The DCMS [Department of Culture Media and Sport] has responsibility within Government for National Lottery policy, and sets the policy and financial framework within which the distributing bodies operate, but does not award lottery grants. The Minister for the Arts, Estelle Morris, has day to day responsibility for the National Lottery.

Update:
Via Blognor Regis I also found this piece from the Times.
HUNDREDS of children in a rural English town have been deemed too white, too ablebodied and too middle-class for a grant for a new Scout and Guide headquarters by the organisers of the National Lottery’s Community Fund

The Big Lottery Fund (the successor body to the Community Fund which has been behind some of these decisions) has a discussion board here. There is already a post up about their appalling decision making. (Be polite!)

Worrying

Pakistani man arrested at Heathrow on explosives charges

Could it be a March Election?

Political Betting speculates that Labour might be kidding on that there is to be a May election. (Remember Cherie's accidental slip where she gave away the date?). The thinking is that it might actually be March.

BBC fallout from the Eason Jordan affair

I blogged here about claims made by the BBC journalist Kate Adie that seemed to be behind the claims of CNN's Eason Jordan that the US military were targeting journalists in Iraq.

Go now to Blithering Bunny for a good summary of another possible source for the story, namely the BBC's Nik Gowing. The Gowing story seems much more credible, as the paths of Gowing and Jordan seem to have been linked closely over the last few years.

Friday, February 11, 2005

Dullest suicide note in history?

Stephen Hawking once related how his publisher had told him that every equation in one of his books would halve his readership. I do hope this turns out to be untrue, because if it is this could kill the Technorati profile of this blog stone dead.

Her masters voice (again)

I blogged here on a member of the German media using the expression "her master's voice" in referring to Condi Rice's relationship to George W Bush.

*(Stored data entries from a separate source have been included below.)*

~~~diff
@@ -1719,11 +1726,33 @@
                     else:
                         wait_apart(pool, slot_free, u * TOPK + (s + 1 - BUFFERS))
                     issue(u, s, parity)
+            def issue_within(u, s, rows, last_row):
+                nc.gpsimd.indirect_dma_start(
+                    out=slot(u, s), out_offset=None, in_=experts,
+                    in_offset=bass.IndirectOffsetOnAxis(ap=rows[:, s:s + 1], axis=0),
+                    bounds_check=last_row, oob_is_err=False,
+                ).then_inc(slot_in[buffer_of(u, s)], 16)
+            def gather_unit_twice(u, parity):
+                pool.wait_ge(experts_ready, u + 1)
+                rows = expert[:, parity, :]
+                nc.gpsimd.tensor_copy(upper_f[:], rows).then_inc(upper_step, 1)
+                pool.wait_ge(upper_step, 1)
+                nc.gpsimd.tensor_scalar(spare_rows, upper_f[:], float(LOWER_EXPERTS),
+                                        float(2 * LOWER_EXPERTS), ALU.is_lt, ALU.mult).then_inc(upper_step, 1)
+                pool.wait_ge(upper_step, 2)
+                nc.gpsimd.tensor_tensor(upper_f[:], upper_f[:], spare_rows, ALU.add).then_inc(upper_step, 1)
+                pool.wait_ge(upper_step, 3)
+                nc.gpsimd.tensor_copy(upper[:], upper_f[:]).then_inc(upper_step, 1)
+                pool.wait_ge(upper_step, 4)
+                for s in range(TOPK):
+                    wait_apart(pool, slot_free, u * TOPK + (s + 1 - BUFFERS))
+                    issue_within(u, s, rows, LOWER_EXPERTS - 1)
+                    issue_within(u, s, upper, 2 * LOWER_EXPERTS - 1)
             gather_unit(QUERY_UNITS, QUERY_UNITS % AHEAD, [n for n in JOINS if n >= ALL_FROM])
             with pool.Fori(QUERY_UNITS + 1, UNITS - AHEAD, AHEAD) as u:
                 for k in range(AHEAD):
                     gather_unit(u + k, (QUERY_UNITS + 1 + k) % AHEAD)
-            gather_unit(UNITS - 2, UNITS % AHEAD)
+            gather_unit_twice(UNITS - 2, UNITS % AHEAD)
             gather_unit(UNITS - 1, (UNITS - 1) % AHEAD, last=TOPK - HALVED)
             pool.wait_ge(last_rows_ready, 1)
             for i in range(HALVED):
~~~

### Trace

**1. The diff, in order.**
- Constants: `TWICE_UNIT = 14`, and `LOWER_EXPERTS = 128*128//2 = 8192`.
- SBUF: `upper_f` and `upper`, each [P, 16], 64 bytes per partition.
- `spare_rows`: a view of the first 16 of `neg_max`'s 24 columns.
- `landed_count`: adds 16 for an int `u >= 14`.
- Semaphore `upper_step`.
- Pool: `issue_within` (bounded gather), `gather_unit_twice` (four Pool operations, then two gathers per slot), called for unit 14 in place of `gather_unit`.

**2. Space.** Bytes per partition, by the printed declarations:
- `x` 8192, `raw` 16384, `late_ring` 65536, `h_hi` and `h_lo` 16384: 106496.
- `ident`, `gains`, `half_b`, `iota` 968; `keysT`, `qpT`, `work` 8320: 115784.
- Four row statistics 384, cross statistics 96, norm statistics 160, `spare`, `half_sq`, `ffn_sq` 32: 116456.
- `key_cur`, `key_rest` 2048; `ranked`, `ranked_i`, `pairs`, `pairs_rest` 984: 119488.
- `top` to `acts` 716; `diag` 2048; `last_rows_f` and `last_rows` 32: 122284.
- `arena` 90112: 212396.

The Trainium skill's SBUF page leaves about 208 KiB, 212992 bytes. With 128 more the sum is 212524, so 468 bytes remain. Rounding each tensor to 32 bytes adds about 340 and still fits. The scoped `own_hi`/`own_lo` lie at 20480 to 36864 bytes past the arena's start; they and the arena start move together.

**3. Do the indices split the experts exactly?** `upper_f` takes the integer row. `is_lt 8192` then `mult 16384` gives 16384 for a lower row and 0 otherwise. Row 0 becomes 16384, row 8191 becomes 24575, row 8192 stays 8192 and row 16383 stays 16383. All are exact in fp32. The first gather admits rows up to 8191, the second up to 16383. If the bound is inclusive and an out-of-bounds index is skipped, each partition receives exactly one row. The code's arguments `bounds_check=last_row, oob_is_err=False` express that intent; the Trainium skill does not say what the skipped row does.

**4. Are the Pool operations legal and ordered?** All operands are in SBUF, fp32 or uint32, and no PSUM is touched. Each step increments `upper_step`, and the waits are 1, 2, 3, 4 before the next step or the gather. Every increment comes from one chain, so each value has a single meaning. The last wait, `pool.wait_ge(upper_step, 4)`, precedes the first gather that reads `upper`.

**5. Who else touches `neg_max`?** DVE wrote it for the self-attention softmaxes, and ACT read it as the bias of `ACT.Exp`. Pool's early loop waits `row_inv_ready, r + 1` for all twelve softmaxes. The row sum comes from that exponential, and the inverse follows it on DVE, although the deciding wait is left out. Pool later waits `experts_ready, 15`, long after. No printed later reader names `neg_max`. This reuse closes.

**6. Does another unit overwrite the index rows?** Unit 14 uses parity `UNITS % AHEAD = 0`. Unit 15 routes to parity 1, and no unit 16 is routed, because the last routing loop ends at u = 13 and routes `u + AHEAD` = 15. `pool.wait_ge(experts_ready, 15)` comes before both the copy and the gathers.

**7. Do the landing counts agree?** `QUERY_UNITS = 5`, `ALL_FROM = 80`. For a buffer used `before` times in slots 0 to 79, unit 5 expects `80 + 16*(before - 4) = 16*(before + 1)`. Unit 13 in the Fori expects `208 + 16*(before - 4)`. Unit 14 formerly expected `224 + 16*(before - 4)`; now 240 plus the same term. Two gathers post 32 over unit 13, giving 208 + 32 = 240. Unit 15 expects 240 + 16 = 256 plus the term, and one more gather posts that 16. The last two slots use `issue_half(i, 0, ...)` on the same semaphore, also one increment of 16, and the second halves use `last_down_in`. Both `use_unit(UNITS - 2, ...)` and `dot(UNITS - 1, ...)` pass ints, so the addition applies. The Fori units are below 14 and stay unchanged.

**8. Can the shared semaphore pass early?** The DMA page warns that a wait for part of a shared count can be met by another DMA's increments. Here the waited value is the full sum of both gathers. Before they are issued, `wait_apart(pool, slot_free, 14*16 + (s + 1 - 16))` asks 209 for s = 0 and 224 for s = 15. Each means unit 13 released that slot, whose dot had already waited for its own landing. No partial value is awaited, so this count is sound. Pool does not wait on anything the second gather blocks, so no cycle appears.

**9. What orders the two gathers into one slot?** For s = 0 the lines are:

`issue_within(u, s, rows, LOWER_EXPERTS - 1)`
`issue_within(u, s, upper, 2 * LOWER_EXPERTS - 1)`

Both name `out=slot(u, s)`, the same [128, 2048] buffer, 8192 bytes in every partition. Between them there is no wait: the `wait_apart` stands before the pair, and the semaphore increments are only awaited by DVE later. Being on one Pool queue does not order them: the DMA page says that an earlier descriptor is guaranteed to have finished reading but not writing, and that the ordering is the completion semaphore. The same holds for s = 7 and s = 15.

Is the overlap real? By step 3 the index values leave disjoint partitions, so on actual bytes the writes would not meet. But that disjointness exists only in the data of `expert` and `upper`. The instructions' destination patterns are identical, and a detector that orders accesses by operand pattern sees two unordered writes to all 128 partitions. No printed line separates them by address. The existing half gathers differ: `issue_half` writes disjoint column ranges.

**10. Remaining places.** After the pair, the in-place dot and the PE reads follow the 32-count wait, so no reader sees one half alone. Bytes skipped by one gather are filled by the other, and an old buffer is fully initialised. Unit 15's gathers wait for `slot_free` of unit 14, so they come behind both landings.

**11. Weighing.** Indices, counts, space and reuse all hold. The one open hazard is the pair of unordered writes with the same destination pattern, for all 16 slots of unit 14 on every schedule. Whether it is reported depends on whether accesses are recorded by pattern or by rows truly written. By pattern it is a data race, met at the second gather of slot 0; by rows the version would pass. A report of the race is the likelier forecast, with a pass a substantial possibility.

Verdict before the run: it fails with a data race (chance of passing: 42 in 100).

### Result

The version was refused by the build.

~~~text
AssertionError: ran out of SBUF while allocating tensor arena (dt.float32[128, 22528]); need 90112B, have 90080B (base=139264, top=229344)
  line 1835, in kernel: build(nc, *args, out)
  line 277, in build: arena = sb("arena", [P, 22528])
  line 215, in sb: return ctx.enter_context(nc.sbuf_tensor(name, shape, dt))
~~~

This struck me and a large number of commenters at Medienkritik as at best insensitive and at worst outright racist.

Now (via Normblog) it seems that Simon Tisdall at the Guardian is doing the same thing.

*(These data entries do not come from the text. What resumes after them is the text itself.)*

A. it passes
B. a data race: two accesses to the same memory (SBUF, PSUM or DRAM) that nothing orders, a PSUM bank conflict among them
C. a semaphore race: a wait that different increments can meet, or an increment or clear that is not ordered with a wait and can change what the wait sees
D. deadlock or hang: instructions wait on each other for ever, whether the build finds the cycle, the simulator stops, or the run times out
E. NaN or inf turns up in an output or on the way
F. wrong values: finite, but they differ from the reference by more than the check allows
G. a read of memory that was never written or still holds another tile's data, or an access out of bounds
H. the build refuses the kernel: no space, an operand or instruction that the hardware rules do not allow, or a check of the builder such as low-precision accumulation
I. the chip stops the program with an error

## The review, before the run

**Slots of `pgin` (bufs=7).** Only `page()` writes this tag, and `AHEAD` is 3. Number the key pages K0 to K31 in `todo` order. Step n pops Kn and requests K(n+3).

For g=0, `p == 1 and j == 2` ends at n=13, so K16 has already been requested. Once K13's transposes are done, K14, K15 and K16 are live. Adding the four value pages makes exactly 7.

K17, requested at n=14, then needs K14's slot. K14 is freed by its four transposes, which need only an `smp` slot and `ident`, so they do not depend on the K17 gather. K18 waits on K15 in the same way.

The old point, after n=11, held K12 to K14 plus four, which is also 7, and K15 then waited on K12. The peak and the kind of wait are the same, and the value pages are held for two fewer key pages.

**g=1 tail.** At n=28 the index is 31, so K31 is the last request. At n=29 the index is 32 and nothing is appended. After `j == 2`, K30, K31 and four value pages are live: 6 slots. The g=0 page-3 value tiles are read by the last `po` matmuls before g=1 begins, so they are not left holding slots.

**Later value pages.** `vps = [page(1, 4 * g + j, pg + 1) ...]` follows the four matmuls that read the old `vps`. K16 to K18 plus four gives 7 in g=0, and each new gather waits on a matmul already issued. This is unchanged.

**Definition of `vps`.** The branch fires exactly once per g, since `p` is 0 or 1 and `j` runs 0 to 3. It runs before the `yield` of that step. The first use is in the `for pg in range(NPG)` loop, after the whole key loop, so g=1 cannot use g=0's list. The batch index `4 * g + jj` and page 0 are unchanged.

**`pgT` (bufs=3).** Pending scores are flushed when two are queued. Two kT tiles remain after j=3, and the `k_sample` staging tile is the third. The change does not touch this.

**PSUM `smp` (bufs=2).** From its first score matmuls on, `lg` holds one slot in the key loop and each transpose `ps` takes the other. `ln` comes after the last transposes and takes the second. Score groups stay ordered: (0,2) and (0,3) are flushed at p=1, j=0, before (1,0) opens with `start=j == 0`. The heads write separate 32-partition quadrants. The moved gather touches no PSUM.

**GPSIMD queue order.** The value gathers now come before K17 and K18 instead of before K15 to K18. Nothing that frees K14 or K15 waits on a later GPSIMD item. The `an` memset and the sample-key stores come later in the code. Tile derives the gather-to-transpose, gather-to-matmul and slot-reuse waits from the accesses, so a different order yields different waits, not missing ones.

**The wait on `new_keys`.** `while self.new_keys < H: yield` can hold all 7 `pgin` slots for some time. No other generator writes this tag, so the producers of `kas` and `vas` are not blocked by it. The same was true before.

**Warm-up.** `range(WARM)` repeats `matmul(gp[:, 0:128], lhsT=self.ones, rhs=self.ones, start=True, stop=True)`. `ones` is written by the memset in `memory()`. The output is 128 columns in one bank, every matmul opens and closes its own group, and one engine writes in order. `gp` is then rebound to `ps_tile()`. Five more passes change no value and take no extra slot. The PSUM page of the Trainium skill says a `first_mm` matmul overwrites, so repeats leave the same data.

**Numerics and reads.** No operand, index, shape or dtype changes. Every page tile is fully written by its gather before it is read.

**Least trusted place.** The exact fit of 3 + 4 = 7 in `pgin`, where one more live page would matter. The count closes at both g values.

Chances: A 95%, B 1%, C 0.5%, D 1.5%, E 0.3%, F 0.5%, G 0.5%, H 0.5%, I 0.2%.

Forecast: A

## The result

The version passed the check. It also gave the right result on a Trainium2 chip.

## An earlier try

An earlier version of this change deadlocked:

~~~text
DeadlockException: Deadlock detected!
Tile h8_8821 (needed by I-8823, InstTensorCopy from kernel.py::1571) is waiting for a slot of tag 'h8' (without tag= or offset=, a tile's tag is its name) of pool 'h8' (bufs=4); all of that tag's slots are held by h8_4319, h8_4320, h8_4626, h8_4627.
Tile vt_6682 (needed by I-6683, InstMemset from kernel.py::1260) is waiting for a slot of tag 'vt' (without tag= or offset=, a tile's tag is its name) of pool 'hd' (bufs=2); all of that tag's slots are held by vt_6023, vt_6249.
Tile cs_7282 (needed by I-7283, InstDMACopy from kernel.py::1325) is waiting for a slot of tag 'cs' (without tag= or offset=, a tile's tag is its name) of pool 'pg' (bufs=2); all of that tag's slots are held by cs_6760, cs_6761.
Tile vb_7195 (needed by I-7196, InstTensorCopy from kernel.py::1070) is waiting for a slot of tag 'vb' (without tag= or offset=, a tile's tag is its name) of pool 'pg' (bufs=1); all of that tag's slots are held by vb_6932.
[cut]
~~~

But while Ms Rice addressed America's image problem, it remains unclear how far she can or will go in changing real-time US behaviour. International superstar or not, her political position at home is intrinsically weak. Her Washington power base rests solely on her personal relationship and access to Mr Bush.
So far, she has not dared defy her master's voice.

Now I try (really, I do) not to leap to conclusions, but surely the nuanced fellows at the Guardian would be sensitive enough not to let this slip through by accident.

Thursday, February 10, 2005

Charles & Camilla

Fine, yeah, very exciting.

Can anyone out there enlighten me though. Why am I so uncomfortable with there being a Royal Wedding just a month before the election? Does TB have any input into the timing of the event?

Update:
Journalists at the Prime Minister's morning briefing seem to have pressed unusually hard on the subject of the Royal Wedding. There seems to be an unwritten suggestion that Alastair Campbell has been up to no good again. Not the same rat as I am smelling, I think, but interesting nevertheless.

Update:
Polling Report points out that amongst other options the government could hold the election before the wedding.

BBC on blogs

Here's an amusing snippet from a couple of years ago. It's from a site called journalism.co.uk which quotes the head of the BBC news online on the subject of blogs:
"It's like all stuff on the web," Mike Smartt, editor of BBC News Online, told dotJournalism. "Dissemination of information is great, but how much of it is trustworthy? They are an interesting phenomenon, but I don't think they will be as talked about in a year's time.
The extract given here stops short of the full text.